I have a large collection of Jewish cookbooks. None of them call for frying the matzah and making scrambled eggs mixed in. The idea is to treat it like French toast and let the egg soak into the matzah. Season before mixing everything.
We do it slightly differently. Break up the matzoh, blanche with hot water to soften, then mix with beaten egg, a little milk, salt, pepper, powdered onion if you like. Then scramble to the desired degree of dryness. Guess you could also sautee some onion as well. Should be good! The egg soaks into the matzoh this way.
Like all ethnic cooking, everyone has their own recipe!
This recipe is perfectly fine especially since it requires no soaking of any kind. It's a run and gun Brei.

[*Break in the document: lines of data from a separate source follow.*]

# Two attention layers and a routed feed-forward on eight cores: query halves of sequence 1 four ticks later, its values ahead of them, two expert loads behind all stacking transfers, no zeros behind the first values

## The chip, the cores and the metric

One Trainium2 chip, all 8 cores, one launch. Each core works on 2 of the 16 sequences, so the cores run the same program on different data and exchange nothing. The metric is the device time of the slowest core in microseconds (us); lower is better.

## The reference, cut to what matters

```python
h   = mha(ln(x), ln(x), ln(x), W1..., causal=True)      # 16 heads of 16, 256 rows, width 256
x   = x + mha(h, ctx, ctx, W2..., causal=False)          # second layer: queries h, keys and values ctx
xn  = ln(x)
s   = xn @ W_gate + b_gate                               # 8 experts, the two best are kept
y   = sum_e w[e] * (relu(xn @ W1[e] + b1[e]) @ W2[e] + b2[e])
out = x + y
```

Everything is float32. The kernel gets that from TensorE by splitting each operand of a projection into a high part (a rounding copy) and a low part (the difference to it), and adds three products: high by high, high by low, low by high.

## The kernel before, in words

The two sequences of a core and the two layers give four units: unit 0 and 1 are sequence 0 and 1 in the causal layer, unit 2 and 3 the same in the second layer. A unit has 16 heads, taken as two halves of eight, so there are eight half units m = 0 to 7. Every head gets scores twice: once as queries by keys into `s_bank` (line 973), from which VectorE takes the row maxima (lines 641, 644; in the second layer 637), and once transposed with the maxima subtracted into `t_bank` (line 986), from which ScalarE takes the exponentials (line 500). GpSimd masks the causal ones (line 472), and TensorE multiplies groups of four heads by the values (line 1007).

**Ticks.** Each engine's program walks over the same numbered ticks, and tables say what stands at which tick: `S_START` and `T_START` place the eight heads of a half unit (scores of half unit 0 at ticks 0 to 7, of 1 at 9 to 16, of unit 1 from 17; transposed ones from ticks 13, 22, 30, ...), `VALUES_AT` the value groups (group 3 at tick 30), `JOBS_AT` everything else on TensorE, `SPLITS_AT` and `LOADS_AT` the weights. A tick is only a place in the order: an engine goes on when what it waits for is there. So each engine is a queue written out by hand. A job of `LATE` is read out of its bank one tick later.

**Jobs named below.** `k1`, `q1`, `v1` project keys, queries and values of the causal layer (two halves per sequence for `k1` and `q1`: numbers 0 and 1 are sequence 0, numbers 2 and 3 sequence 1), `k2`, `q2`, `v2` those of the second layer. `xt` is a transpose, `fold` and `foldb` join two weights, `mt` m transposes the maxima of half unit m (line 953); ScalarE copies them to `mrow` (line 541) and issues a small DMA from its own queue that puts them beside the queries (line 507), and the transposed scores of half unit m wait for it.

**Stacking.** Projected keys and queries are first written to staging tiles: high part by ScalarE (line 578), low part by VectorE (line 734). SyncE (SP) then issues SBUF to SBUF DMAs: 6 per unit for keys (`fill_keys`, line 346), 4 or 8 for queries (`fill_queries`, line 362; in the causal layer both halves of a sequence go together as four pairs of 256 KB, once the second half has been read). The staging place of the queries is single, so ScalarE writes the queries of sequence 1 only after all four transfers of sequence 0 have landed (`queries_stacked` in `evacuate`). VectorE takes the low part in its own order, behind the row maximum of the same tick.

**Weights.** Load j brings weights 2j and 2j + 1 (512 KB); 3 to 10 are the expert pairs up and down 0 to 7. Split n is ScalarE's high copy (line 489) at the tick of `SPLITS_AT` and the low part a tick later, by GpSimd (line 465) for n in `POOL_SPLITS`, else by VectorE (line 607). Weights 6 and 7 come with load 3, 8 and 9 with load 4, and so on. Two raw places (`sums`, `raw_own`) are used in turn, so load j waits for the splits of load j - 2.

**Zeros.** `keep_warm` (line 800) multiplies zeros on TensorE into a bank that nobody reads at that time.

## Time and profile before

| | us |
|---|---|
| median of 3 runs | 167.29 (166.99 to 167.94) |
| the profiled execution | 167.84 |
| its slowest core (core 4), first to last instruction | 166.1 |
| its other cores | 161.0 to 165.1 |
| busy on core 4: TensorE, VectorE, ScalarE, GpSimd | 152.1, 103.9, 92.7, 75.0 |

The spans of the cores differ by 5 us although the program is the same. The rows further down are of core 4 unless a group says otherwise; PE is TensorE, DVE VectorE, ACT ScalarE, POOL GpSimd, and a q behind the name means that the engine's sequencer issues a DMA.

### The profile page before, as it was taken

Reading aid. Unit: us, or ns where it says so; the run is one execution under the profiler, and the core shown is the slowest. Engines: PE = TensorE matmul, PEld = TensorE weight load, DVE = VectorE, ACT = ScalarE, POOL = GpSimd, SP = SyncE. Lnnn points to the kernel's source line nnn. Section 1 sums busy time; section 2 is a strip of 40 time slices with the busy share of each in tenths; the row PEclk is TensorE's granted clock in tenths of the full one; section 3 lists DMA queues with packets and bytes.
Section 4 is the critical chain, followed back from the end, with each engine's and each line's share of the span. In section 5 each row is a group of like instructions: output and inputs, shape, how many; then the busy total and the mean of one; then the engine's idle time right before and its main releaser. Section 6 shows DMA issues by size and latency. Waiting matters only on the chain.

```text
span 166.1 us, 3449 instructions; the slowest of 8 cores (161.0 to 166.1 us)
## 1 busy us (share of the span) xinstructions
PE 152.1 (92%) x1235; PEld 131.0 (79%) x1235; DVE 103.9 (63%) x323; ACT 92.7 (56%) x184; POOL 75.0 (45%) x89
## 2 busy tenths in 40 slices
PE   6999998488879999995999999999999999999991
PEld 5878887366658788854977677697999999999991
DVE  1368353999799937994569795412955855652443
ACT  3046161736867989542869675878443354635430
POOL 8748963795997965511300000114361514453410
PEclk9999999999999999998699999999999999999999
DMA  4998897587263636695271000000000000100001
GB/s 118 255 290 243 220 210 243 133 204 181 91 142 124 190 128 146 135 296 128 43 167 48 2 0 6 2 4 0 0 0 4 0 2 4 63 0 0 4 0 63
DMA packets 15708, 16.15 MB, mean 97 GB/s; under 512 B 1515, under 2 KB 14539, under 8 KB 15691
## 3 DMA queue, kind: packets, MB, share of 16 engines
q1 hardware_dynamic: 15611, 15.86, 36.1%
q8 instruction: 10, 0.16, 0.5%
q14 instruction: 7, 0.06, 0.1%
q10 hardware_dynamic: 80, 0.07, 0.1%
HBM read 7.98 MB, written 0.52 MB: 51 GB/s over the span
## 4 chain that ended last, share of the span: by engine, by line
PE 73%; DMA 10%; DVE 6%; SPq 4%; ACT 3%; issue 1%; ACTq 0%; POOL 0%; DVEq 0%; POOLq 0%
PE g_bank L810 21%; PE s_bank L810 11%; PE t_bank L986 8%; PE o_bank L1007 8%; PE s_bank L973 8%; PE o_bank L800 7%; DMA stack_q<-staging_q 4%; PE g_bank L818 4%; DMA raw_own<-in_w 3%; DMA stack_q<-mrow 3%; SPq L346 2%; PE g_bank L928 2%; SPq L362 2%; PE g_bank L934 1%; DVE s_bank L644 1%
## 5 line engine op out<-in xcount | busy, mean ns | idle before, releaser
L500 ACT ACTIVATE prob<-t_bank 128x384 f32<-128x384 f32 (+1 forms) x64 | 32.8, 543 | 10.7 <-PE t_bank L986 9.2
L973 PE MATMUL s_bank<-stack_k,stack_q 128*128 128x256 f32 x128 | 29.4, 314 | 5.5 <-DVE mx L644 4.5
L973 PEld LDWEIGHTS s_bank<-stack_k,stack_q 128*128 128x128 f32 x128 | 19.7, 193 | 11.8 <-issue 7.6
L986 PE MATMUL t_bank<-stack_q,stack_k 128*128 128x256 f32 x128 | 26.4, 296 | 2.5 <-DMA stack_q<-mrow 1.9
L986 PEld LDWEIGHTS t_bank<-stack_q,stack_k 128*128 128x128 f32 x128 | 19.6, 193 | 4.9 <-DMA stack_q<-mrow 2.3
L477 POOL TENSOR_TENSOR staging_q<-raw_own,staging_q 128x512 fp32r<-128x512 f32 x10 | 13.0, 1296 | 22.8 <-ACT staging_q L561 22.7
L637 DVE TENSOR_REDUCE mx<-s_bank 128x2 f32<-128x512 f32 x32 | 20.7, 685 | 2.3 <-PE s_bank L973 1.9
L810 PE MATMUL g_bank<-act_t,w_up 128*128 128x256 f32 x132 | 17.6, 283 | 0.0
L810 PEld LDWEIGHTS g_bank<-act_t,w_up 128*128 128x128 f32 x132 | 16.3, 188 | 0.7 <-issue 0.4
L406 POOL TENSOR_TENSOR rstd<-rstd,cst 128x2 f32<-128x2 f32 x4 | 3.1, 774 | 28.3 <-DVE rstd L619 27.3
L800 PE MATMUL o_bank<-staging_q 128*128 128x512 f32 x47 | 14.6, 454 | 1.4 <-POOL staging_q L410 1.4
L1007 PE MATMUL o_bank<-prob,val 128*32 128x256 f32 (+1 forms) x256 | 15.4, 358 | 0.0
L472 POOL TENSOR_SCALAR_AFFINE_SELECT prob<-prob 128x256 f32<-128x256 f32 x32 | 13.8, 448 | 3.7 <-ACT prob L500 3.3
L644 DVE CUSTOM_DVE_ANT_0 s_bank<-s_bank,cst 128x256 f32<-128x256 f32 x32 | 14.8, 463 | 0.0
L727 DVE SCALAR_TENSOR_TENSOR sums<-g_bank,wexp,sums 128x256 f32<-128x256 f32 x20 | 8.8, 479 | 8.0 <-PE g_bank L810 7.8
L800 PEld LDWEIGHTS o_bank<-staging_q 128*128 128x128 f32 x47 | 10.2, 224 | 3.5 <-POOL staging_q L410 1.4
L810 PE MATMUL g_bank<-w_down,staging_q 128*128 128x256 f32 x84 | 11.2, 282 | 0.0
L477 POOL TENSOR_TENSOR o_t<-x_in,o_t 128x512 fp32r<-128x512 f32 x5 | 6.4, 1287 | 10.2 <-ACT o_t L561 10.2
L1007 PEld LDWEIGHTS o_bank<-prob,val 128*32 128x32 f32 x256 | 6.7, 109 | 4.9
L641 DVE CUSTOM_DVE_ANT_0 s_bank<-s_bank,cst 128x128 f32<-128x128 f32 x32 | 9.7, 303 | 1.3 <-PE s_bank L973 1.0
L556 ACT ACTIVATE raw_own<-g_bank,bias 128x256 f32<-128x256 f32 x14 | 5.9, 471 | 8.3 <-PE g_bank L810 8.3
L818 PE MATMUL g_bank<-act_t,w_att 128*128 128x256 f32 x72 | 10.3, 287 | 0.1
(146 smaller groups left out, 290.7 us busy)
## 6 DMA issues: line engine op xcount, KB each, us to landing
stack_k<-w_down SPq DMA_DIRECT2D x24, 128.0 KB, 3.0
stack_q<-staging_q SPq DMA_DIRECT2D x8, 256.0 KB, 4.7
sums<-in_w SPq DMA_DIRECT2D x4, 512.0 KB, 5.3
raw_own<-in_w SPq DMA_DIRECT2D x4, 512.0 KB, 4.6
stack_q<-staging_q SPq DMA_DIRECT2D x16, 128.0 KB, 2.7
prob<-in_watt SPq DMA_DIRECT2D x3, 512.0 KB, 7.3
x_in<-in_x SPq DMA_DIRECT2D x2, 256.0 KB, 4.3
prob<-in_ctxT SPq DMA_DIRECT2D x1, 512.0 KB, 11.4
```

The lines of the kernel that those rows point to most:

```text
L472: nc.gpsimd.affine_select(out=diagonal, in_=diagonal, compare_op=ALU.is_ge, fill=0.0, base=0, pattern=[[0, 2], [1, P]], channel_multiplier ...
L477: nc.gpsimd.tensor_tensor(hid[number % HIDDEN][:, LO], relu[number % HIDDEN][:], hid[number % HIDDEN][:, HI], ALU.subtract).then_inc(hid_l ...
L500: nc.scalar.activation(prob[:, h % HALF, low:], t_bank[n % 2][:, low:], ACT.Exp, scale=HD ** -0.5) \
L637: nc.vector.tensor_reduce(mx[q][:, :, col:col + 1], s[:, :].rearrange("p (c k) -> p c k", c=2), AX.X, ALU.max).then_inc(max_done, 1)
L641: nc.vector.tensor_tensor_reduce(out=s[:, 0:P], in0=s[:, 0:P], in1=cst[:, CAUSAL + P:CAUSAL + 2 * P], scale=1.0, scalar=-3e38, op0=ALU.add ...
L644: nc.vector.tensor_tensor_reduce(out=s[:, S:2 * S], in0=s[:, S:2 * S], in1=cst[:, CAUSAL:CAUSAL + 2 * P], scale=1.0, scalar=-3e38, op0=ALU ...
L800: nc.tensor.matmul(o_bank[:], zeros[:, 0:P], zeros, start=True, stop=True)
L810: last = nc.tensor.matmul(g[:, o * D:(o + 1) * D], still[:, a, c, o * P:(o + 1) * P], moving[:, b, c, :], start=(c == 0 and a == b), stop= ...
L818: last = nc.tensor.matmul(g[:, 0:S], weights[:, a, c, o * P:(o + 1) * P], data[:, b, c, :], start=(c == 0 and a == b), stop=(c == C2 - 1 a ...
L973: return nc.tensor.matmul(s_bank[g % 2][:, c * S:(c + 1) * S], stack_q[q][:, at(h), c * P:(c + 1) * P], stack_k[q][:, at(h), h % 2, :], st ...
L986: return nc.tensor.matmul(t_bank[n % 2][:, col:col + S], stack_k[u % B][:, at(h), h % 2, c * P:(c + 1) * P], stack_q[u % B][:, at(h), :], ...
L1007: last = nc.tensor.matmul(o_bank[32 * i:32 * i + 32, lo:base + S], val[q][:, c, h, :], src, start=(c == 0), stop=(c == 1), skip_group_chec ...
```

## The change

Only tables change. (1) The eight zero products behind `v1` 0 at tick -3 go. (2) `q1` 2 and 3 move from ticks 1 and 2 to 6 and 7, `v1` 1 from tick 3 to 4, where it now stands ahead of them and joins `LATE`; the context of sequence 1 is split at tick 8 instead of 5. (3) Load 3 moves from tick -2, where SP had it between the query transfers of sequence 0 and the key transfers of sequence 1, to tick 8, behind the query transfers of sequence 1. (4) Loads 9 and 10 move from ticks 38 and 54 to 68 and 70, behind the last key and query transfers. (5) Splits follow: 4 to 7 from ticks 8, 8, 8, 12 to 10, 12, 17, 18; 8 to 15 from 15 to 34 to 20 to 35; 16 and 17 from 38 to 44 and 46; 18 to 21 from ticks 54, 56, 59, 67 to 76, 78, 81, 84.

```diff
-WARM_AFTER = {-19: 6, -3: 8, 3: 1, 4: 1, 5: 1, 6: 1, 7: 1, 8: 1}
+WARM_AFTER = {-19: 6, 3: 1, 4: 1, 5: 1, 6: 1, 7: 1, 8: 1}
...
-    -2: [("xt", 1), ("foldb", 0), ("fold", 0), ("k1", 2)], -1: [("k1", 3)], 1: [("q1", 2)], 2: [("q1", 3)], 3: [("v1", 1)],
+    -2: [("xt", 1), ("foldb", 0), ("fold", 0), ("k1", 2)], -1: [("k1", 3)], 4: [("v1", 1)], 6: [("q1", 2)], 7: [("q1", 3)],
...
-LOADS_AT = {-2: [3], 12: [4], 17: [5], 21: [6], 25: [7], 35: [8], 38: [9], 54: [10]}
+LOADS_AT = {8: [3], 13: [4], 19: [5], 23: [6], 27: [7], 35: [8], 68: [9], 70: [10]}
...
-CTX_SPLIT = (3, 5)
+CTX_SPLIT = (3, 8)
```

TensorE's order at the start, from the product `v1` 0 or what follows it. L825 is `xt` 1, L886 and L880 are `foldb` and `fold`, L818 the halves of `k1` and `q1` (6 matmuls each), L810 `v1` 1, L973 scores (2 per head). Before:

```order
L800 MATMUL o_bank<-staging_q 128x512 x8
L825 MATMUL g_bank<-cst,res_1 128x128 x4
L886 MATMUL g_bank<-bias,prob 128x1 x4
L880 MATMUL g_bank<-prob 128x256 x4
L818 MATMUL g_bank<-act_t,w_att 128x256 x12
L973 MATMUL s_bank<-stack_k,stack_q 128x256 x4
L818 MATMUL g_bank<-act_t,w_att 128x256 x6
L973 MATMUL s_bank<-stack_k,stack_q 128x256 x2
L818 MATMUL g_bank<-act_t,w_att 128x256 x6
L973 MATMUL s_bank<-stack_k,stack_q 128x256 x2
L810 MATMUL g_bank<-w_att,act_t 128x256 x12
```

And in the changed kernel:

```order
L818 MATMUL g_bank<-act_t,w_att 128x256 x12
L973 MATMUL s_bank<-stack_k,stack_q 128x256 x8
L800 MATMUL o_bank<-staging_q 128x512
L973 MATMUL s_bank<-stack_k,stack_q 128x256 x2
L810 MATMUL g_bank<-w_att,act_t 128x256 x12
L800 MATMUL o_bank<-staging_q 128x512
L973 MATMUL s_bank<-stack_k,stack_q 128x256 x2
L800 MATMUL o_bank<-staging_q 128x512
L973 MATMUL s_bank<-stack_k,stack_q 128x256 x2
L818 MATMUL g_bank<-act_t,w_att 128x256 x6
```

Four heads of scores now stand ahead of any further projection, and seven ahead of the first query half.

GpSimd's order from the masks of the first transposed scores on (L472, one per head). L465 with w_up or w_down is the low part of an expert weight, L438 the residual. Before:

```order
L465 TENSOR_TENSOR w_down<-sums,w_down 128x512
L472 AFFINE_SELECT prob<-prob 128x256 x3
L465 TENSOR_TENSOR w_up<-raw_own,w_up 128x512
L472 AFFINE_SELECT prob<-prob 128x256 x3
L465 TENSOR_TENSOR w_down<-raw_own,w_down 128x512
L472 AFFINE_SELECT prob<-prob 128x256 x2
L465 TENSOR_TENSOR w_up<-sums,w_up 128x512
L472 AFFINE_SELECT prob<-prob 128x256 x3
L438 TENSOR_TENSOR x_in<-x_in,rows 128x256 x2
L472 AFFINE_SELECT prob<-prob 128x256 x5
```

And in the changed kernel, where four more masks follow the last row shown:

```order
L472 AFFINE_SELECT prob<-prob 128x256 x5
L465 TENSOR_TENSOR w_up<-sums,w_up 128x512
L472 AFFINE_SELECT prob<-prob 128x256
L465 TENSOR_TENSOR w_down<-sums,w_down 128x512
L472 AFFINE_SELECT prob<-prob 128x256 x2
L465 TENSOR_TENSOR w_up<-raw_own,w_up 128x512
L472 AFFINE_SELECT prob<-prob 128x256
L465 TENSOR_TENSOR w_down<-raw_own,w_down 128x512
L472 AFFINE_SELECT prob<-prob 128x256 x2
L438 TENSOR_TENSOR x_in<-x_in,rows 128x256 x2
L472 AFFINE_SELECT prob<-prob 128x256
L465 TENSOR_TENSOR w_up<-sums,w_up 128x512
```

What an excellent comment section! I’m Jewish but matzo brei is a food I did not grow up with and now that I can’t eat gluten, it’s up to me if I want to experience it as I can’t order it out in the wild (Canters deli here in LA makes a good one, I’m told.) I read the recipe and MANY comments and opted for the following: soaked in milk just for 10 mins, then soaked in egg another 10, then fried it all with plenty of salt, adding one more fresh piece of matzo at the end. DIVINE!!! Thanks everyone!!!
FWIW, both The Complete American-Jewish Cookbook (London & Bishov, 1952) and The Jewish Cookbook (Koenig, 2019) include soaking matzo in water before cooking. I think Melissa Clark is in good company here.